• **Problem to solve**:
Retype all of the entries exactly as they appear.

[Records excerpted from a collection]
# # # # # # #

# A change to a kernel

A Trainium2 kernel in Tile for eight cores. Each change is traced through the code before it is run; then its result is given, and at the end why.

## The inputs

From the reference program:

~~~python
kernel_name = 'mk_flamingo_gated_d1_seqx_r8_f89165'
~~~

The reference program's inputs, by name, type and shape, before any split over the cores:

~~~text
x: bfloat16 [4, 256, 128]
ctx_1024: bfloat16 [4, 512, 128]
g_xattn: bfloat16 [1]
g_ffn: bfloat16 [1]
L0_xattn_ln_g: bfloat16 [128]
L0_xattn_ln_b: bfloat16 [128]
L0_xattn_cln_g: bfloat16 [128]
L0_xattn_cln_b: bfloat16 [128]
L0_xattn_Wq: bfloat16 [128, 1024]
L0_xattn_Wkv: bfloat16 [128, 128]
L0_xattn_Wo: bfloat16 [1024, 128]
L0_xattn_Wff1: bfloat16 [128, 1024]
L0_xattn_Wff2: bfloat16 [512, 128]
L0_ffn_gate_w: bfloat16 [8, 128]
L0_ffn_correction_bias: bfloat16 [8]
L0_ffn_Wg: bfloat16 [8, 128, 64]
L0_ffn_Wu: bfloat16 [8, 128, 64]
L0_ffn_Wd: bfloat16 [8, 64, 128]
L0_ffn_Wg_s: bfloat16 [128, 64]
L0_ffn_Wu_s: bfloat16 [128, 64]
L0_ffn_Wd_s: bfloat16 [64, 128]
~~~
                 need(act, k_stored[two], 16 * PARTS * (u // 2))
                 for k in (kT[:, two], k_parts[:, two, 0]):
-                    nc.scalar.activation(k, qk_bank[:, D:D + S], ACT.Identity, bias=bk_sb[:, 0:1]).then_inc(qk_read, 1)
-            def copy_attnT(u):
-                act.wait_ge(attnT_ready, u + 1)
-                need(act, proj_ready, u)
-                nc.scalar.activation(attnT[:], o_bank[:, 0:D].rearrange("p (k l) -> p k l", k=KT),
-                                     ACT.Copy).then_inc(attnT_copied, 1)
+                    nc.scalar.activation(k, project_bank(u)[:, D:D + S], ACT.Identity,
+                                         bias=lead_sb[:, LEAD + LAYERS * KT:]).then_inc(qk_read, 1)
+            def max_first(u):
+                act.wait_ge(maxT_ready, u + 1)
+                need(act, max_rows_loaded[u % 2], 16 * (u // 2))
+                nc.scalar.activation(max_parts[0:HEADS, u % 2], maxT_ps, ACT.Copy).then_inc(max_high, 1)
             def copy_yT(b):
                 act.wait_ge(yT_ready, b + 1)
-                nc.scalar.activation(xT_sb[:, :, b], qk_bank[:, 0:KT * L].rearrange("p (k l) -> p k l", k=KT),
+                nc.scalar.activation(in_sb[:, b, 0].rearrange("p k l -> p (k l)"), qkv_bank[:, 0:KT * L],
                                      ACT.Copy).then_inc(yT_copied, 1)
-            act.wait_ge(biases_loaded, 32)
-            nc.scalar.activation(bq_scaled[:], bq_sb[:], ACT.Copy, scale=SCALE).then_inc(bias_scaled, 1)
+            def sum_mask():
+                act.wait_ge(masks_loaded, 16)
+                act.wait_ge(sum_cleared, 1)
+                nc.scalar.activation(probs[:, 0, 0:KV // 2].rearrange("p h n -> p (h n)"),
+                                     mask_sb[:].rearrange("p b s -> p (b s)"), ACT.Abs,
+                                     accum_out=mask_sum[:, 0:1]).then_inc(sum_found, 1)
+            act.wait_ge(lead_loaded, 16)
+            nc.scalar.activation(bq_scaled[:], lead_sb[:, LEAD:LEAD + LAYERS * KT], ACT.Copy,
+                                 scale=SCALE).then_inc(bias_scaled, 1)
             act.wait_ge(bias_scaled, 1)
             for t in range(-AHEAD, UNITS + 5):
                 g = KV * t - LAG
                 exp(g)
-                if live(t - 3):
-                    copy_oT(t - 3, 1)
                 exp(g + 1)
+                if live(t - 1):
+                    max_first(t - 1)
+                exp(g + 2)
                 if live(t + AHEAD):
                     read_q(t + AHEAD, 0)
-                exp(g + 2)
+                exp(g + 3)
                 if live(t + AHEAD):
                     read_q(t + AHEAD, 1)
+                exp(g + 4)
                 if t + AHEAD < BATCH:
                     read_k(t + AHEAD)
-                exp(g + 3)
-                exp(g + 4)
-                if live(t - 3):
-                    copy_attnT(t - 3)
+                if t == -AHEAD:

# # # # # # #

• **Solution to this problem**:
# A change to a kernel

A Trainium2 kernel in Tile for eight cores. Each change is traced through the code before it is run; then its result is given, and at the end why.

## The inputs

From the reference program:

~~~python
kernel_name = 'mk_flamingo_gated_d1_seqx_r8_f89165'
~~~

The reference program's inputs, by name, type and shape, before any split over the cores:

~~~text
x: bfloat16 [4, 256, 128]
ctx_1024: bfloat16 [4, 512, 128]
g_xattn: bfloat16 [1]
g_ffn: bfloat16 [1]
L0_xattn_ln_g: bfloat16 [128]
L0_xattn_ln_b: bfloat16 [128]
L0_xattn_cln_g: bfloat16 [128]
L0_xattn_cln_b: bfloat16 [128]
L0_xattn_Wq: bfloat16 [128, 1024]
L0_xattn_Wkv: bfloat16 [128, 128]
L0_xattn_Wo: bfloat16 [1024, 128]
L0_xattn_Wff1: bfloat16 [128, 1024]
L0_xattn_Wff2: bfloat16 [512, 128]
L0_ffn_gate_w: bfloat16 [8, 128]
L0_ffn_correction_bias: bfloat16 [8]
L0_ffn_Wg: bfloat16 [8, 128, 64]
L0_ffn_Wu: bfloat16 [8, 128, 64]
L0_ffn_Wd: bfloat16 [8, 64, 128]
L0_ffn_Wg_s: bfloat16 [128, 64]
L0_ffn_Wu_s: bfloat16 [128, 64]
L0_ffn_Wd_s: bfloat16 [64, 128]
~~~
                 need(act, k_stored[two], 16 * PARTS * (u // 2))
                 for k in (kT[:, two], k_parts[:, two, 0]):
-                    nc.scalar.activation(k, qk_bank[:, D:D + S], ACT.Identity, bias=bk_sb[:, 0:1]).then_inc(qk_read, 1)
-            def copy_attnT(u):
-                act.wait_ge(attnT_ready, u + 1)
-                need(act, proj_ready, u)
-                nc.scalar.activation(attnT[:], o_bank[:, 0:D].rearrange("p (k l) -> p k l", k=KT),
-                                     ACT.Copy).then_inc(attnT_copied, 1)
+                    nc.scalar.activation(k, project_bank(u)[:, D:D + S], ACT.Identity,
+                                         bias=lead_sb[:, LEAD + LAYERS * KT:]).then_inc(qk_read, 1)
+            def max_first(u):
+                act.wait_ge(maxT_ready, u + 1)
+                need(act, max_rows_loaded[u % 2], 16 * (u // 2))
+                nc.scalar.activation(max_parts[0:HEADS, u % 2], maxT_ps, ACT.Copy).then_inc(max_high, 1)
             def copy_yT(b):
                 act.wait_ge(yT_ready, b + 1)
-                nc.scalar.activation(xT_sb[:, :, b], qk_bank[:, 0:KT * L].rearrange("p (k l) -> p k l", k=KT),
+                nc.scalar.activation(in_sb[:, b, 0].rearrange("p k l -> p (k l)"), qkv_bank[:, 0:KT * L],
                                      ACT.Copy).then_inc(yT_copied, 1)
-            act.wait_ge(biases_loaded, 32)
-            nc.scalar.activation(bq_scaled[:], bq_sb[:], ACT.Copy, scale=SCALE).then_inc(bias_scaled, 1)
+            def sum_mask():
+                act.wait_ge(masks_loaded, 16)
+                act.wait_ge(sum_cleared, 1)
+                nc.scalar.activation(probs[:, 0, 0:KV // 2].rearrange("p h n -> p (h n)"),
+                                     mask_sb[:].rearrange("p b s -> p (b s)"), ACT.Abs,
+                                     accum_out=mask_sum[:, 0:1]).then_inc(sum_found, 1)
+            act.wait_ge(lead_loaded, 16)
+            nc.scalar.activation(bq_scaled[:], lead_sb[:, LEAD:LEAD + LAYERS * KT], ACT.Copy,
+                                 scale=SCALE).then_inc(bias_scaled, 1)
             act.wait_ge(bias_scaled, 1)
             for t in range(-AHEAD, UNITS + 5):
                 g = KV * t - LAG
                 exp(g)
-                if live(t - 3):
-                    copy_oT(t - 3, 1)
                 exp(g + 1)
+                if live(t - 1):
+                    max_first(t - 1)
+                exp(g + 2)
                 if live(t + AHEAD):
                     read_q(t + AHEAD, 0)
-                exp(g + 2)
+                exp(g + 3)
                 if live(t + AHEAD):
                     read_q(t + AHEAD, 1)
+                exp(g + 4)
                 if t + AHEAD < BATCH:
                     read_k(t + AHEAD)
-                exp(g + 3)
-                exp(g + 4)
-                if live(t - 3):
-                    copy_attnT(t - 3)
+                if t == -AHEAD:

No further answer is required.